Book Read Free

Not Less Than Gods (Company)

Page 30

by Kage Baker

“Didn’t think there’d be quite so much blood, however,” said Pengrove.

  “There’ll be more, before we’ve done.”

  At Ekaterinskaya Place the wagon stopped again, in the pool of deep shadow thrown by a tower. “Second target,” said Ludbridge. “Authorized the murder of a prison guard to enable Kazbek to escape. Over the past twenty years has arranged for the murder of eight survivors-in-exile of the Decembrist uprising. Lives alone in an upstairs flat with a female servant.”

  They climbed down from the wagon and it rolled on.
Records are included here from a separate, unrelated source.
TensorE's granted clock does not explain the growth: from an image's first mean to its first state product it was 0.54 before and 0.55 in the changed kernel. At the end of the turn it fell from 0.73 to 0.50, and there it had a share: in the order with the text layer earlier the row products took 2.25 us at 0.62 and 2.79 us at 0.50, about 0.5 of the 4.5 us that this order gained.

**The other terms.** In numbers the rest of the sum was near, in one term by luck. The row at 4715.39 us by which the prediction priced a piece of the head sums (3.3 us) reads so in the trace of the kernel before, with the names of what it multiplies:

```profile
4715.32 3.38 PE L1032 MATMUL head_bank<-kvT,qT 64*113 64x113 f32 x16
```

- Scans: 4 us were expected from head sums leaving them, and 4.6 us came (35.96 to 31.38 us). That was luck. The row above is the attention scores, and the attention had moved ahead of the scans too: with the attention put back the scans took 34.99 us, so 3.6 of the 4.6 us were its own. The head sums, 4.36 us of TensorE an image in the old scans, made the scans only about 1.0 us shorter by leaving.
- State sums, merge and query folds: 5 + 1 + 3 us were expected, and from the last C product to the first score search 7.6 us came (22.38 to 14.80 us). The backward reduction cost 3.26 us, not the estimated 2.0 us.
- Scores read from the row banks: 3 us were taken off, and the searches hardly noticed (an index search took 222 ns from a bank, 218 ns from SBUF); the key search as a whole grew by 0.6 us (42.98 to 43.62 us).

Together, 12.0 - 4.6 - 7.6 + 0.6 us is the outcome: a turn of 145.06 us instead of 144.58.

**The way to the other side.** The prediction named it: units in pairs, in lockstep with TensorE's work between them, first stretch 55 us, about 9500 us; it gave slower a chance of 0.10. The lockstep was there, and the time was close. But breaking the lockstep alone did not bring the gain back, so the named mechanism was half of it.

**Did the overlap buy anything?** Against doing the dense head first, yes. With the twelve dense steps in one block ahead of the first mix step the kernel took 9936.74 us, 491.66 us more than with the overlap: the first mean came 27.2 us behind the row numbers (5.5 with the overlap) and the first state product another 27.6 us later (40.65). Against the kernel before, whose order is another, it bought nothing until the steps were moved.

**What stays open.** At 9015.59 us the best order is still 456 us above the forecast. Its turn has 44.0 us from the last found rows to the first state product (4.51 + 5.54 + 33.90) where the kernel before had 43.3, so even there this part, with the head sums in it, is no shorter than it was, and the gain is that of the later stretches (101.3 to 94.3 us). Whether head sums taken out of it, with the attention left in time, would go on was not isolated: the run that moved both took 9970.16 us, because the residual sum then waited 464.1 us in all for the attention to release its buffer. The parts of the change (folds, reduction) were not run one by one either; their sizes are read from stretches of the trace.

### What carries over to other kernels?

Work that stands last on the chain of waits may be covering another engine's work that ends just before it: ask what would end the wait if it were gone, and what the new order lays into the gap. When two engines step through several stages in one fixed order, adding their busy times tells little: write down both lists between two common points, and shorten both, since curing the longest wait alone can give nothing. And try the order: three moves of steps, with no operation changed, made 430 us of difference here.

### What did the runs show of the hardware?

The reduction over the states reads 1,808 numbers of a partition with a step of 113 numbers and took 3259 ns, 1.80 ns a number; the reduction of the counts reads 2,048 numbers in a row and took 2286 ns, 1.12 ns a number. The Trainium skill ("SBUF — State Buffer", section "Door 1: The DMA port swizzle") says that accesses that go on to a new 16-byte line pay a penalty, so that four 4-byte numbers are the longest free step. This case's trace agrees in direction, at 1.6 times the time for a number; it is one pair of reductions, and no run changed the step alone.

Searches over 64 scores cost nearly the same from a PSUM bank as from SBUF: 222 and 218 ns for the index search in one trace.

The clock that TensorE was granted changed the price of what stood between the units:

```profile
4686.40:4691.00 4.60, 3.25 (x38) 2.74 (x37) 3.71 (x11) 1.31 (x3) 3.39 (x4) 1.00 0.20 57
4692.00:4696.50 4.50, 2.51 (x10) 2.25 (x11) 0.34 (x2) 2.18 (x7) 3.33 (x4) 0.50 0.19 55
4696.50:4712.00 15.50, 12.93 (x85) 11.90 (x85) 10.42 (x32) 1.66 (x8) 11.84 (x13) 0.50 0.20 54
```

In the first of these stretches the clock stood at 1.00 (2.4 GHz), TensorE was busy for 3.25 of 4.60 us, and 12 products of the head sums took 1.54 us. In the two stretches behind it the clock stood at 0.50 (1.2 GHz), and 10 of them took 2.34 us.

They found themselves in a somewhat less palatial neighborhood, residences above shops, but the shops sold costly wares and the residences were anything but shabby.

  “There.” Bell-Fairfax pointed. “Rear entrance.”

  The building in question was a jeweler’s shop, and to its right an archway led to a courtyard behind the building. All the windows they could see were dark. They walked up the passageway quiet as cats. The yard was in utter blackness under a clouded sky, but so thoroughly had they studied the layout of the place on paper that they needed no light. As one, they turned to the left and made their way up the brick staircase that connected to the upper story.

  The door at the top of the staircase was locked. Ludbridge took out a case of lock picks and worked patiently at the door until, with a faint snick, the lock gave. Ludbridge stood, putting the case away, and, lowering his face to Pengrove’s, he whispered, “Servant.”

  Pengrove stared at him a moment in incomprehension before nodding and reaching into his coat. He withdrew a small bottle. Ludbridge opened the door and nodded at him.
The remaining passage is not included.